Almanya’da gidişat kötü
Modern toplumların ‘benzerlikler üzerinden gelişen bir dayanışma’ üzerinde gelişmemesi gerektiği ifade edilen raporda, ‘Bunun yerine farklılıklar ve karşılıklı mecburiyetlere dayanan bir dayanışma var olmalıdır’ tespitine yer verildi. Heterojen demografik yapıya sahip ülkelerdeki azınlıkların durumuna işaret eden raporda “Çoğunluğun birlikteliğinin sağlanması, azınlıkların dışlanması ile elde edilemez.” ifadeleri kullanılıyor.

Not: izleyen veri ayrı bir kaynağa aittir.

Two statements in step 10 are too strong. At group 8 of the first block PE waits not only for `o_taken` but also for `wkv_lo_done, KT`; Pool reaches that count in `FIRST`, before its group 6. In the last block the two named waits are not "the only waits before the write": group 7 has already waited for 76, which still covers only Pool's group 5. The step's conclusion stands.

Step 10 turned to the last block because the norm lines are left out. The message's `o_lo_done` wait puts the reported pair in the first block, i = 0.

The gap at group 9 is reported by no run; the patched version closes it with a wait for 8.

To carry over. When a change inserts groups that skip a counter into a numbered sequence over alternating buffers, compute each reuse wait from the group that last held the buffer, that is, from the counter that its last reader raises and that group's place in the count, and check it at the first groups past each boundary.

‘Sosyal İlişkiler’, ‘Bağlılık’, ‘Birlikte Hareket Etme’ üst başlıklarında derecelendirilen ve 2009-2012 yıllarını kapsayan araştırmada Türkiye kökenli göçmenlerin yoğun yaşadığı ülkelerden İsviçre 9, Hollanda 11, Avusturya 13, Almanya 14, Fransa 16, Belçika ise 18. sırada yer aldı. Listenin son üç sırasını Bulgaristan, Yunanistan ve Romanya oluşturdu.
Değerlendirmede orta sıralarda yer alan Hollanda, Almanya ve İngiltere, ‘Kendini toplumun bir parçası olarak hissetme’ olarak tanımlanan ‘Özdeşleştirme’ başlığında en kötü notu aldı. ‘Sosyal adalet’ ve ‘Kamu kurumlarına güven’ gibi başlıklarda tam not alan Hollanda’nın tek kırık notu ‘Özdeşleştirme’ oldu. Türkiye’yi son dönemde insan hakları konusunda yoğun bir şekilde eleştiren Almanya’da son 20 yılın fotoğrafı çekildiğinde ilginç bir resim ortaya çıkıyor. Ülkede farklılıkların kabulü konusunda 2003’ten itibaren ciddi bir geriye gidiş yaşandığı görülüyor.

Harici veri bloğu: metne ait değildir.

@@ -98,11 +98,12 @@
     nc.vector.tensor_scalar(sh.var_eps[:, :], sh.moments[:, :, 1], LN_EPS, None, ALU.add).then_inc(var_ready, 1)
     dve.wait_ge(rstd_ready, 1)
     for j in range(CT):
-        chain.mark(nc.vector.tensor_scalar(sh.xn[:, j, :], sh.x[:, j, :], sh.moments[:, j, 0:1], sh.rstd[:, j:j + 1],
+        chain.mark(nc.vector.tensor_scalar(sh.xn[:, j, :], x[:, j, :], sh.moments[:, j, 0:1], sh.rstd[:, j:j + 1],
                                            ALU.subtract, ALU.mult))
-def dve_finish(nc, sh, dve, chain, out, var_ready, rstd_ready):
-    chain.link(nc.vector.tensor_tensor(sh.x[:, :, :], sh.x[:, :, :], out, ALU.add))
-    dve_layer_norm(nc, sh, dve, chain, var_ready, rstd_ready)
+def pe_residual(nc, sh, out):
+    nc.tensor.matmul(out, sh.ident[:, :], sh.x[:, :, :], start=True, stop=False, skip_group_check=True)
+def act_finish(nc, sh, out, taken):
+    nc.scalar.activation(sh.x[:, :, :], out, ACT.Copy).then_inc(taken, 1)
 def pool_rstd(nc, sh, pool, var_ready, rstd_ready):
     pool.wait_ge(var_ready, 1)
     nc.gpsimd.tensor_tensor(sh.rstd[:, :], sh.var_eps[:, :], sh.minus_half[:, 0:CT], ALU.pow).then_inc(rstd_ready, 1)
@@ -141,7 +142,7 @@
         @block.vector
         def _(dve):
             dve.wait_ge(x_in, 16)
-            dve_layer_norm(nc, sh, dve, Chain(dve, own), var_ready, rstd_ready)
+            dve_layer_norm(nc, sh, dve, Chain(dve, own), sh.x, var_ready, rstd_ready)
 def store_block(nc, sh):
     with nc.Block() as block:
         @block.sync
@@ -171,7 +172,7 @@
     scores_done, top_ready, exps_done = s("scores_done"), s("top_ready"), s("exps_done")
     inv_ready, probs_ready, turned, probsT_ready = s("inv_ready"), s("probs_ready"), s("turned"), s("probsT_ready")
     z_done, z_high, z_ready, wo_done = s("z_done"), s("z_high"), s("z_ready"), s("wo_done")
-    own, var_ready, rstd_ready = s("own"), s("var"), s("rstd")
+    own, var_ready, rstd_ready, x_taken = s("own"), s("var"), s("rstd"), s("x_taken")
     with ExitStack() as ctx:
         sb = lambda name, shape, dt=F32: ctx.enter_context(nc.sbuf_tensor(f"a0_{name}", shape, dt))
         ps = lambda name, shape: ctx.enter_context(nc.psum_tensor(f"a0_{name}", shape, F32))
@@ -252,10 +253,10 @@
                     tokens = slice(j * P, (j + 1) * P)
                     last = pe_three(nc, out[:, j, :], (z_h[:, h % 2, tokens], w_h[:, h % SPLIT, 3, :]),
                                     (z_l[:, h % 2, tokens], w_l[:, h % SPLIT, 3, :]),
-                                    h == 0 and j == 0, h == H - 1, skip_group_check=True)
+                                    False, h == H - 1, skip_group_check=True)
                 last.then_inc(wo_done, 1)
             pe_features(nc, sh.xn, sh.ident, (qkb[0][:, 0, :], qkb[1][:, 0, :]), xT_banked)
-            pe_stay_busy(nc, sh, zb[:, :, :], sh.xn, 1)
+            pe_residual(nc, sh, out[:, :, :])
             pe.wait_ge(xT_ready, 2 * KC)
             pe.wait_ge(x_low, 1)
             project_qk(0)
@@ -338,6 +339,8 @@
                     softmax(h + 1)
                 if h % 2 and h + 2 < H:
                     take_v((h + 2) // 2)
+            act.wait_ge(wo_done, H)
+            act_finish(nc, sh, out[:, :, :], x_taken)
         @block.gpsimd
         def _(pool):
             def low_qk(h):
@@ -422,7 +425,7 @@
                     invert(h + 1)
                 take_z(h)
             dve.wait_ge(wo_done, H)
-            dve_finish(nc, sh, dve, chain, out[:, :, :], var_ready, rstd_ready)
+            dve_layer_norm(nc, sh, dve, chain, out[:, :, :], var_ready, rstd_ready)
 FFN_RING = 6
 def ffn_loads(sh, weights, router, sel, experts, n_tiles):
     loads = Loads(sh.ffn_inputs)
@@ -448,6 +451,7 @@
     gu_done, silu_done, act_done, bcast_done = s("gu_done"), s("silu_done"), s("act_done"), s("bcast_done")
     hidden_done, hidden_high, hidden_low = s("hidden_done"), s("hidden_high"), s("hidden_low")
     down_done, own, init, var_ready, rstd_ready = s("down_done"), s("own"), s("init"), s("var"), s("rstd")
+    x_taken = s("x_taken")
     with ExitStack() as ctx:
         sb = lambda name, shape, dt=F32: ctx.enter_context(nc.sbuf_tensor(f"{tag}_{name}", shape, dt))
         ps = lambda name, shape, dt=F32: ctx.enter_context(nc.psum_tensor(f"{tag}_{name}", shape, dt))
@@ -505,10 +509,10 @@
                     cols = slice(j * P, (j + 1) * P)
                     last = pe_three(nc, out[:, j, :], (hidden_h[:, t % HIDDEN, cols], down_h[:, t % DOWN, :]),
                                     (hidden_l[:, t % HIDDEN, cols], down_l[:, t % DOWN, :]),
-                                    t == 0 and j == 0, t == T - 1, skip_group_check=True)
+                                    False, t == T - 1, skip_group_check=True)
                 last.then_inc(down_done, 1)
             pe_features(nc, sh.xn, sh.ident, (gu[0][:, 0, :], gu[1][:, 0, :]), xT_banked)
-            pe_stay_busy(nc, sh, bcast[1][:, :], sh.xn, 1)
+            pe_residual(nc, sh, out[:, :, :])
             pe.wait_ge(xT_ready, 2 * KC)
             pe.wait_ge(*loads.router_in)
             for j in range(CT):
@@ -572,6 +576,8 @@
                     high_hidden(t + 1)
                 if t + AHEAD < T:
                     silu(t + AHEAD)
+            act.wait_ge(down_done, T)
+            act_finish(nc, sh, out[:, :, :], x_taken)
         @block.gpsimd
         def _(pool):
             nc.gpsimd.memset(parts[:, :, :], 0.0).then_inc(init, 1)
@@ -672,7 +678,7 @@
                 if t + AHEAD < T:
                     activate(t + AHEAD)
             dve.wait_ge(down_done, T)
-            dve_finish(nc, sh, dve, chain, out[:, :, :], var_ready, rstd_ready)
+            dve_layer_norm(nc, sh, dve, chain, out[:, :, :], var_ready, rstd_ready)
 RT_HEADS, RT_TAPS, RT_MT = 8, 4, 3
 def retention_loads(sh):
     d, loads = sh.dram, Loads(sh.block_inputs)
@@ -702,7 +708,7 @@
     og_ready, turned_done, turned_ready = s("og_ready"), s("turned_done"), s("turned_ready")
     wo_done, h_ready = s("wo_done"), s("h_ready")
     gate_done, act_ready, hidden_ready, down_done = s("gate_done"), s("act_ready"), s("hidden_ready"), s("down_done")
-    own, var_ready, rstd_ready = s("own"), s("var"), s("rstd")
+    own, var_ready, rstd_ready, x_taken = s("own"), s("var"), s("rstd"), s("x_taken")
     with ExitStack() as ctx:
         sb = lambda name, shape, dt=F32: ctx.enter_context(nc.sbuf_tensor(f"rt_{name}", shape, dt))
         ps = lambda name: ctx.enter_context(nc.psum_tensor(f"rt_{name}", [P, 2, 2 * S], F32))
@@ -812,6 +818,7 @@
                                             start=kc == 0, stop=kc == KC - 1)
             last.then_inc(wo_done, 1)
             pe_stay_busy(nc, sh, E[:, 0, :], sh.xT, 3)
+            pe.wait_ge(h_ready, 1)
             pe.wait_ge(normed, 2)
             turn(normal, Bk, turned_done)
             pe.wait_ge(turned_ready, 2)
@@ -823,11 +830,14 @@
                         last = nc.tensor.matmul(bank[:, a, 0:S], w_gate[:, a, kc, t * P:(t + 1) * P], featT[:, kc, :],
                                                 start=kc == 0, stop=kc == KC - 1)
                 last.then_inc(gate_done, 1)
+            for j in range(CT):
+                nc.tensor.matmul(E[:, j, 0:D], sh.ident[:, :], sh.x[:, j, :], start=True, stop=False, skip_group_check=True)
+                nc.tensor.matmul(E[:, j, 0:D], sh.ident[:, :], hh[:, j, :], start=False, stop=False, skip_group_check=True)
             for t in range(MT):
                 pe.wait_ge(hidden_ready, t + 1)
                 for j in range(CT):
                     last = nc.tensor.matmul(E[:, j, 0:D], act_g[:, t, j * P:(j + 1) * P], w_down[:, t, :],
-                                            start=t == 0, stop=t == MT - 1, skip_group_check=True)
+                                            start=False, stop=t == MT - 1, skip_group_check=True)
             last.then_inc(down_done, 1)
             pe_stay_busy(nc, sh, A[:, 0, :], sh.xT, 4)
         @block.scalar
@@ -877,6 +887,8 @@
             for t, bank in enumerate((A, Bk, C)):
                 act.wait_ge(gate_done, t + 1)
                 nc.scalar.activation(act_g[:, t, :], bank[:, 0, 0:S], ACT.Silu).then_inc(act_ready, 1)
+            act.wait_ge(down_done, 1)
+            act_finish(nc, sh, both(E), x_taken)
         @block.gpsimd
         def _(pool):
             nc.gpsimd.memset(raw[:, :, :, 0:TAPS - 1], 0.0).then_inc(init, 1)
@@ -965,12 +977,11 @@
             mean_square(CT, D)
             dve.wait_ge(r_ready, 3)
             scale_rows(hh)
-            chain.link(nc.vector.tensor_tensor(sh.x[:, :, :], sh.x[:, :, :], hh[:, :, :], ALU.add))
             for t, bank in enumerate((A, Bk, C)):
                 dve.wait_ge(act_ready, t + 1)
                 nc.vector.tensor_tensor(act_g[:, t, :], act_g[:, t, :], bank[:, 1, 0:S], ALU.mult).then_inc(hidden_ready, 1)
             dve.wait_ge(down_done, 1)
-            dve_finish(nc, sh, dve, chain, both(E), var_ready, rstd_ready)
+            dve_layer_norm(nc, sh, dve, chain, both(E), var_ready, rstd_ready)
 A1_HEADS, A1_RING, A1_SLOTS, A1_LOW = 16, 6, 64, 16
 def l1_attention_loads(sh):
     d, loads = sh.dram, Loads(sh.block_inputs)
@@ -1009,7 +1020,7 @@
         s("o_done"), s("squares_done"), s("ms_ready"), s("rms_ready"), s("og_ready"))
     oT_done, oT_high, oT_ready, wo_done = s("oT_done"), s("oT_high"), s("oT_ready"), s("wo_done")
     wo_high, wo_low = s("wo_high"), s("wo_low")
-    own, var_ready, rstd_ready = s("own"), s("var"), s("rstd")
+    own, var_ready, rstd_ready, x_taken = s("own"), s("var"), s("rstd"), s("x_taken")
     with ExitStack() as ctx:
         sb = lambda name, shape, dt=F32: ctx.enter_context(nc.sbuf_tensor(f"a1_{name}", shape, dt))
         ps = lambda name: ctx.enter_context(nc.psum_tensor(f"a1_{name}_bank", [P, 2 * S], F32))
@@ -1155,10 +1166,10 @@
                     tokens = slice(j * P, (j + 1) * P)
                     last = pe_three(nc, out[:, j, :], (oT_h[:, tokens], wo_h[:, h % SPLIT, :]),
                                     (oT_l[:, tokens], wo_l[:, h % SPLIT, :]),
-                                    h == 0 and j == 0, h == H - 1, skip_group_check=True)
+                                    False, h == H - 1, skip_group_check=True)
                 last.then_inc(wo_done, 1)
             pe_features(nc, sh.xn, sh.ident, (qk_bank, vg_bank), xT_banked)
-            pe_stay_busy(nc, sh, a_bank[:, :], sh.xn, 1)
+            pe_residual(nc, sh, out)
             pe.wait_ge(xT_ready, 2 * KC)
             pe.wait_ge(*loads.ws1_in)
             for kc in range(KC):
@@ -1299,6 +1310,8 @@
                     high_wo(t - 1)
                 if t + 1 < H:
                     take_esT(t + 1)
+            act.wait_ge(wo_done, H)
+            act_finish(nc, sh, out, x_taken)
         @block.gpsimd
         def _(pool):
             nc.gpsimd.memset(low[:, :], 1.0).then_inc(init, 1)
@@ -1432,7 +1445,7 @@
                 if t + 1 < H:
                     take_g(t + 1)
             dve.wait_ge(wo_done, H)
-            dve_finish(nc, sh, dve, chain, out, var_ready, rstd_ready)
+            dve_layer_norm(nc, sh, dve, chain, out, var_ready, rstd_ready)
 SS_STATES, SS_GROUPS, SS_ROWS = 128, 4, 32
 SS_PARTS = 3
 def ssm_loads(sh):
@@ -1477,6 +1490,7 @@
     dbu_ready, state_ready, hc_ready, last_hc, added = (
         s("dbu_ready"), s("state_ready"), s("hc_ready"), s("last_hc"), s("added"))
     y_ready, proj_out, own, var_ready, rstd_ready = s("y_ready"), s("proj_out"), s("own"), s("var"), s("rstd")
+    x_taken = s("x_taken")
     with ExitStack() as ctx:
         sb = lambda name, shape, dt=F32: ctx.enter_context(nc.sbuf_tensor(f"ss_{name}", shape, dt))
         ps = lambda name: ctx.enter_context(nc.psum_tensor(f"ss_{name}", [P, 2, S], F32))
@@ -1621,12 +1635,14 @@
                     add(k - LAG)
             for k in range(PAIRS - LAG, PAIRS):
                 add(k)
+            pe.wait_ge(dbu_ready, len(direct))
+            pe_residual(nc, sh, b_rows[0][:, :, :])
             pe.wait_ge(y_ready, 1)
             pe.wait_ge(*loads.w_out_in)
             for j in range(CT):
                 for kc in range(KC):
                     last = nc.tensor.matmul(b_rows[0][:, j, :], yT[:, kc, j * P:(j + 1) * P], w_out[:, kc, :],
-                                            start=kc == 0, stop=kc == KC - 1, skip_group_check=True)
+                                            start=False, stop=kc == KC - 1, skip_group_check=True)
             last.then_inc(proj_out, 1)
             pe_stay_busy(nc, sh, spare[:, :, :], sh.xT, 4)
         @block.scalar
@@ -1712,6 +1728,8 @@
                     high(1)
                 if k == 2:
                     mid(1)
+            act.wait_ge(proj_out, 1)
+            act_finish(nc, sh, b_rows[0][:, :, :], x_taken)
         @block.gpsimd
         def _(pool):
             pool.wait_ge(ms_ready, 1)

İsviçre, Avusturya ve Belçika’nın ‘farklılıkların kabullenilmesi’ konusunda sorunlar yaşadığına yer veren raporda, bu ülkelerde yüksek göçmen oranının toplumsal birlikteliğin sağlanmasında büyük bir engel teşkil etmediği ifade edilirken, farklılıkların kabul edilmesinde yaşanan sorunların birlikte yaşamı zorlaştırdığı belirtiliyor.

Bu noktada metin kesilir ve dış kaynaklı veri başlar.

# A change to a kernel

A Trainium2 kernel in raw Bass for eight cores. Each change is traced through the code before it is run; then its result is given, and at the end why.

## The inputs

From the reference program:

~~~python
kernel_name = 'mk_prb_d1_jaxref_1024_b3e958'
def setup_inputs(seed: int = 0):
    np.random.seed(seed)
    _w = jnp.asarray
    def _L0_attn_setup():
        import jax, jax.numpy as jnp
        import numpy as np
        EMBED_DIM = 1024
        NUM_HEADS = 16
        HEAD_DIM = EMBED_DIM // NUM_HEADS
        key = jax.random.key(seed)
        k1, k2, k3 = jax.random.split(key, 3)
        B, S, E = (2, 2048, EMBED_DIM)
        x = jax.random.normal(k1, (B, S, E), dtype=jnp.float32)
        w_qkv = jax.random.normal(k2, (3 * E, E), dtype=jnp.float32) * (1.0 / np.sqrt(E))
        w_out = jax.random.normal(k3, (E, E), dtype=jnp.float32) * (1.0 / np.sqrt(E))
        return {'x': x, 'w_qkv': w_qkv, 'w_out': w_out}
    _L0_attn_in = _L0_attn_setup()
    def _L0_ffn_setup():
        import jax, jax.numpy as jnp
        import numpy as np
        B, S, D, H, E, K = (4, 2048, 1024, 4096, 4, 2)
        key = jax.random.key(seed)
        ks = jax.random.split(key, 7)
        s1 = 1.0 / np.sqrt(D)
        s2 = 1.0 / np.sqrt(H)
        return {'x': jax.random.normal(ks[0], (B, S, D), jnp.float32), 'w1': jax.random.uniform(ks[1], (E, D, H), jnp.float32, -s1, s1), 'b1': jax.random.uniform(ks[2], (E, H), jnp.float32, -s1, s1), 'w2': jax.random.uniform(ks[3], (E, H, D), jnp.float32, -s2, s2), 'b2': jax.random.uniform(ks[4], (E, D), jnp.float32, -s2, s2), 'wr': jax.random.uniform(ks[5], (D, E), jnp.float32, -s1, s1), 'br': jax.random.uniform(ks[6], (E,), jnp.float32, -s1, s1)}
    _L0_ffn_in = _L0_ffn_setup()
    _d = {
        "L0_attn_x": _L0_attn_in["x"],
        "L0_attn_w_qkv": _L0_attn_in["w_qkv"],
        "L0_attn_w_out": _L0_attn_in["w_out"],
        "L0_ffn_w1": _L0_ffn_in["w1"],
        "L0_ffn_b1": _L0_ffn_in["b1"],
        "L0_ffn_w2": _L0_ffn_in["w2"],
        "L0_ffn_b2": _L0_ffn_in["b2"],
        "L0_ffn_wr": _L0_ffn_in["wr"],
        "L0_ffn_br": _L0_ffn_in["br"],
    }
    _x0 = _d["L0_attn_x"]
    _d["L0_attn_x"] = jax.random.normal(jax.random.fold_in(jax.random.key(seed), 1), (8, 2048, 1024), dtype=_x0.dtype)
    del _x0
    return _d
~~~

Avrupa’da önemli miktarda Müslüman nüfusun yaşadığı Fransa, sıralamada orta sıralarda kendisine yer bulurken, dört başlıkta (Farklılıkların kabulü, kişilerin kendilerini oplumun bir parçası olarak görmesi, sosyal adalet hissi ve toplumsal dayanışma) ‘ortanın altı’ notunu aldı.

Yorumlar kapatıldı.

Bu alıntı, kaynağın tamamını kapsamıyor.